A randomized, open clinical trial of 30 patients with a diagnosis of diabetes in accordance with the American Diabetes Association (ADA) without treatment.

They will be assigned randomly in two groups of 15 patients each to receive 2 mg subcutaneous of Exenatide LAR (Bydureon by Astra Zeneca) or Dulaglutide .75 mg (trulicity, by Lilly), once weekly before breakfast during 4 weeks.

There will be calculated body mass index (BMI); low-density lipoprotein cholesterol (LDL-c); very-low density lipoprotein (VLDL), glomerular filtration rate and blood pressure variability. This protocol it's already approved by the local ethics committee with number CEI/447/2017 and written informed consent it's going to be obtained from all volunteers.

Statistical analysis will be presented through measures of central tendency, dispersion, average and deviation standard for quantitative variables, frequencies and percentages for variable qualitative.

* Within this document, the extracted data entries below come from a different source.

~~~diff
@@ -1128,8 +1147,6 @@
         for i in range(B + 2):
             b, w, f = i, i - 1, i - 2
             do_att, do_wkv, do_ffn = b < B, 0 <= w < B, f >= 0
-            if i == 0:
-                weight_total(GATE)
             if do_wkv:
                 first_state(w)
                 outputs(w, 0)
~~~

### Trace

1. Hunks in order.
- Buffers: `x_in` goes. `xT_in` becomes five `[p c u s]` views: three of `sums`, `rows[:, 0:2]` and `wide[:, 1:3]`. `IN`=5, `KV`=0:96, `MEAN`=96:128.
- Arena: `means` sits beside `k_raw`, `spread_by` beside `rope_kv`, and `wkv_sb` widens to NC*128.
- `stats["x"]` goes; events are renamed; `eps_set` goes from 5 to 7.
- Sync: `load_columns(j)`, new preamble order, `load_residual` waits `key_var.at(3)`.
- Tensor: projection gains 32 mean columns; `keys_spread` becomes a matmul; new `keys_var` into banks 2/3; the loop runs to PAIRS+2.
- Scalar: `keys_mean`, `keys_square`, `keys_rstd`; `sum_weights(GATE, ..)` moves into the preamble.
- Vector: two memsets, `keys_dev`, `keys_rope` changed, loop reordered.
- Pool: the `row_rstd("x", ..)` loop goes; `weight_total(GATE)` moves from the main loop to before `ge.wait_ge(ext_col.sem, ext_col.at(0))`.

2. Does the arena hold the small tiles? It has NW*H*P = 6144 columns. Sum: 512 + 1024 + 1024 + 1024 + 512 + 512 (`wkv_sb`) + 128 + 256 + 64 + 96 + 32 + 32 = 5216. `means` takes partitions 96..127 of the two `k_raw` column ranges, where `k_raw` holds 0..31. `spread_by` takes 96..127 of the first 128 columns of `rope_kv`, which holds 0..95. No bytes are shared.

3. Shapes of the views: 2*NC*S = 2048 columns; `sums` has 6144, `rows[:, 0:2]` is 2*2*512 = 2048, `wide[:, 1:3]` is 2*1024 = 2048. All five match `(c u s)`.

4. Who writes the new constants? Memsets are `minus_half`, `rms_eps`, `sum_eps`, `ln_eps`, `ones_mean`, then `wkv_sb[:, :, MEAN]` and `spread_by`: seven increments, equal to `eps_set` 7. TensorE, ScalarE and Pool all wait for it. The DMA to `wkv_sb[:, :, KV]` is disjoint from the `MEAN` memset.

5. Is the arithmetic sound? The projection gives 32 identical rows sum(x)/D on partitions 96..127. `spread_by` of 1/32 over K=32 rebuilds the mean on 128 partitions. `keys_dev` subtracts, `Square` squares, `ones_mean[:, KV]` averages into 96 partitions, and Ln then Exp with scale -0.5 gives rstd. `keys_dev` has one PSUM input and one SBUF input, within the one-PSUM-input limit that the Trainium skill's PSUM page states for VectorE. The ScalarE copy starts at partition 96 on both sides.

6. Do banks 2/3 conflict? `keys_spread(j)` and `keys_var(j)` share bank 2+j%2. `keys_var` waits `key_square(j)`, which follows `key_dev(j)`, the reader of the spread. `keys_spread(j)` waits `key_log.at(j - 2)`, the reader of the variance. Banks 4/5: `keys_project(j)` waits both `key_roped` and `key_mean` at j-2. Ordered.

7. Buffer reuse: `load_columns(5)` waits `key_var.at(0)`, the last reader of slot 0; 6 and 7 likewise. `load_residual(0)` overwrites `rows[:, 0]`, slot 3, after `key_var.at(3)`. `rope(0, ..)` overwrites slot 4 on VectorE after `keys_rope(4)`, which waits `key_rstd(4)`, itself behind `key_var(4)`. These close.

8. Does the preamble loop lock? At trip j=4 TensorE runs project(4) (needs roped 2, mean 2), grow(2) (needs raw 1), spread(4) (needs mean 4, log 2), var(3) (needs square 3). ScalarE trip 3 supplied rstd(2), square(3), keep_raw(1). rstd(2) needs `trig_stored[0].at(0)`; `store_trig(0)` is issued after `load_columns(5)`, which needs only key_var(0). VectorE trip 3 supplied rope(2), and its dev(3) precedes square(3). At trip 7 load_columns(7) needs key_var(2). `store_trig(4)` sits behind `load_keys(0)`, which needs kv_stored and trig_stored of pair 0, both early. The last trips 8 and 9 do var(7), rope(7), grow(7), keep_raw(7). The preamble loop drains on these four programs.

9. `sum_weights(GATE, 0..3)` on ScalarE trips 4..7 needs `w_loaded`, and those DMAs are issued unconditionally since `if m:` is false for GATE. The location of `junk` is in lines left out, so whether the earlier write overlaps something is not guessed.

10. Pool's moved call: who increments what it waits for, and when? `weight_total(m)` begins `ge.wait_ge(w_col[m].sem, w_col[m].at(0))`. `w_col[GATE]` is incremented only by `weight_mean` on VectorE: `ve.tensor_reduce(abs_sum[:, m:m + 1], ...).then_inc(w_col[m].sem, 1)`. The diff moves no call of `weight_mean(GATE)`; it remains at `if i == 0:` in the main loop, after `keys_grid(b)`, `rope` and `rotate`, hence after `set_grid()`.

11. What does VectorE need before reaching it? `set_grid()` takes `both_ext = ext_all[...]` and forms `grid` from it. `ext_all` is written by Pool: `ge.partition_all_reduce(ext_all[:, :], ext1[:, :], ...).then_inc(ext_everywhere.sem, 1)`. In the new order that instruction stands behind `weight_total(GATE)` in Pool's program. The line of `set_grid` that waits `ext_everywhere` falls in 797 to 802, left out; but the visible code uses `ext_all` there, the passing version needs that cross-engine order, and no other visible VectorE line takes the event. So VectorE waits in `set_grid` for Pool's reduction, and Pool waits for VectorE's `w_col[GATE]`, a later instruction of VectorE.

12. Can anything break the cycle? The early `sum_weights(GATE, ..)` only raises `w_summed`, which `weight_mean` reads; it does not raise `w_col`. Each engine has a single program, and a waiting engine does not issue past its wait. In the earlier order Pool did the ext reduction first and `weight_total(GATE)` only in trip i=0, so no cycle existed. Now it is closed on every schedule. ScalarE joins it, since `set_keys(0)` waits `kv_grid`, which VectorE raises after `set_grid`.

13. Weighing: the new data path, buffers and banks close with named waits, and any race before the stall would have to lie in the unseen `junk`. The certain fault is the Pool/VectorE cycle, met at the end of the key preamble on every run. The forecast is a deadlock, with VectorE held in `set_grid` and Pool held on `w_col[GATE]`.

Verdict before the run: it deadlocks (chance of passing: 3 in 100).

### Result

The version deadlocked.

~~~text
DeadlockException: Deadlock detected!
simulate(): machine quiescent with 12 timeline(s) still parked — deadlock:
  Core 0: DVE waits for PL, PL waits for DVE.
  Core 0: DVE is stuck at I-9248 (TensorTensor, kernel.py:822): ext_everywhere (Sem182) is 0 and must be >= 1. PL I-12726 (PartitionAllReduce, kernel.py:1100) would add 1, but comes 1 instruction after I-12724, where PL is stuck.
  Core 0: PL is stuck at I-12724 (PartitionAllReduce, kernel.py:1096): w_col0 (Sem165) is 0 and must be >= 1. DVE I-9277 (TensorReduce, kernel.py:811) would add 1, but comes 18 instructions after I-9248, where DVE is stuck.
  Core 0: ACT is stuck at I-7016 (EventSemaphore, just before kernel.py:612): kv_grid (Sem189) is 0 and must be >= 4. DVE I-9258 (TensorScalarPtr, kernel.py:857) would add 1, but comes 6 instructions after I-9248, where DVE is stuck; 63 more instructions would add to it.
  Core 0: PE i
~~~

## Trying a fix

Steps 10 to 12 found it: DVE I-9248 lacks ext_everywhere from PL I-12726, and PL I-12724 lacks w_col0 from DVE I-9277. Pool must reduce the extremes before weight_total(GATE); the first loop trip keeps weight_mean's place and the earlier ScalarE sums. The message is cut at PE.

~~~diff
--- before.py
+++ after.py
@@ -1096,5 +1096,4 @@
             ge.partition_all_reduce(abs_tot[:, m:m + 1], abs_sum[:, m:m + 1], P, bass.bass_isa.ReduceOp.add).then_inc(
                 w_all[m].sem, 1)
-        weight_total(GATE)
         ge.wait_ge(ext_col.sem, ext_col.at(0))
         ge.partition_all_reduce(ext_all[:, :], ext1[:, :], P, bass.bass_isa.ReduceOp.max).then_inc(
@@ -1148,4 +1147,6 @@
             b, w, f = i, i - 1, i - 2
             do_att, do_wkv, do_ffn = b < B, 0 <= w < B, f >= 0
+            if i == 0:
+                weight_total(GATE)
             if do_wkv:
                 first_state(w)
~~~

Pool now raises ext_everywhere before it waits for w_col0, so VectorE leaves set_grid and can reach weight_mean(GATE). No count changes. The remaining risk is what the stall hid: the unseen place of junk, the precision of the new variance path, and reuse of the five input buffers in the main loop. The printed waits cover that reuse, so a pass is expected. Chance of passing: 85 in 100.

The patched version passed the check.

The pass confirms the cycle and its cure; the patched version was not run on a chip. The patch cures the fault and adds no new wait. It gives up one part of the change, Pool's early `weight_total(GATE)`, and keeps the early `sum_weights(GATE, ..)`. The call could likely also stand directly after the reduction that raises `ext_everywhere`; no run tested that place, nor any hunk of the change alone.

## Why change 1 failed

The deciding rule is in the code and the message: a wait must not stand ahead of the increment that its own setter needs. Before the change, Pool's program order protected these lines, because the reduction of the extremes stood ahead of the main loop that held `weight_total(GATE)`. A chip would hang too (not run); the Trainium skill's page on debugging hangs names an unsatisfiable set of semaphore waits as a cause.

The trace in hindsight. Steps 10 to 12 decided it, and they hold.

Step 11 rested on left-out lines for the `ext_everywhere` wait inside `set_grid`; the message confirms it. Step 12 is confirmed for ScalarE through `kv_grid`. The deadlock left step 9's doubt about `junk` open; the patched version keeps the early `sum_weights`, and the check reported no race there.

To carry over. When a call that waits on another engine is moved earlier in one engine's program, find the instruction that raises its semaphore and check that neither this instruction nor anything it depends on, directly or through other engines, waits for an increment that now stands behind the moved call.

Qualitative variables will be analyzed by X2, will be used for differences inter-group Mann-Whitney U Test and Wilcoxon Test for the within-groups differences. It will be considered statistical significance p ≤0.05.

Conditions

Diabetes Mellitus, Type 2

Study Design

• Allocation Method: RANDOMIZED
• Intervention Model: PARALLEL
• Primary Study Purpose: TREATMENT
• Blinding Strategy: NONE

Study Groups

Drug: Exenatide LAR

Exenatide LAR 2 mg, once weekly subcutaneously before breakfast during 4 weeks.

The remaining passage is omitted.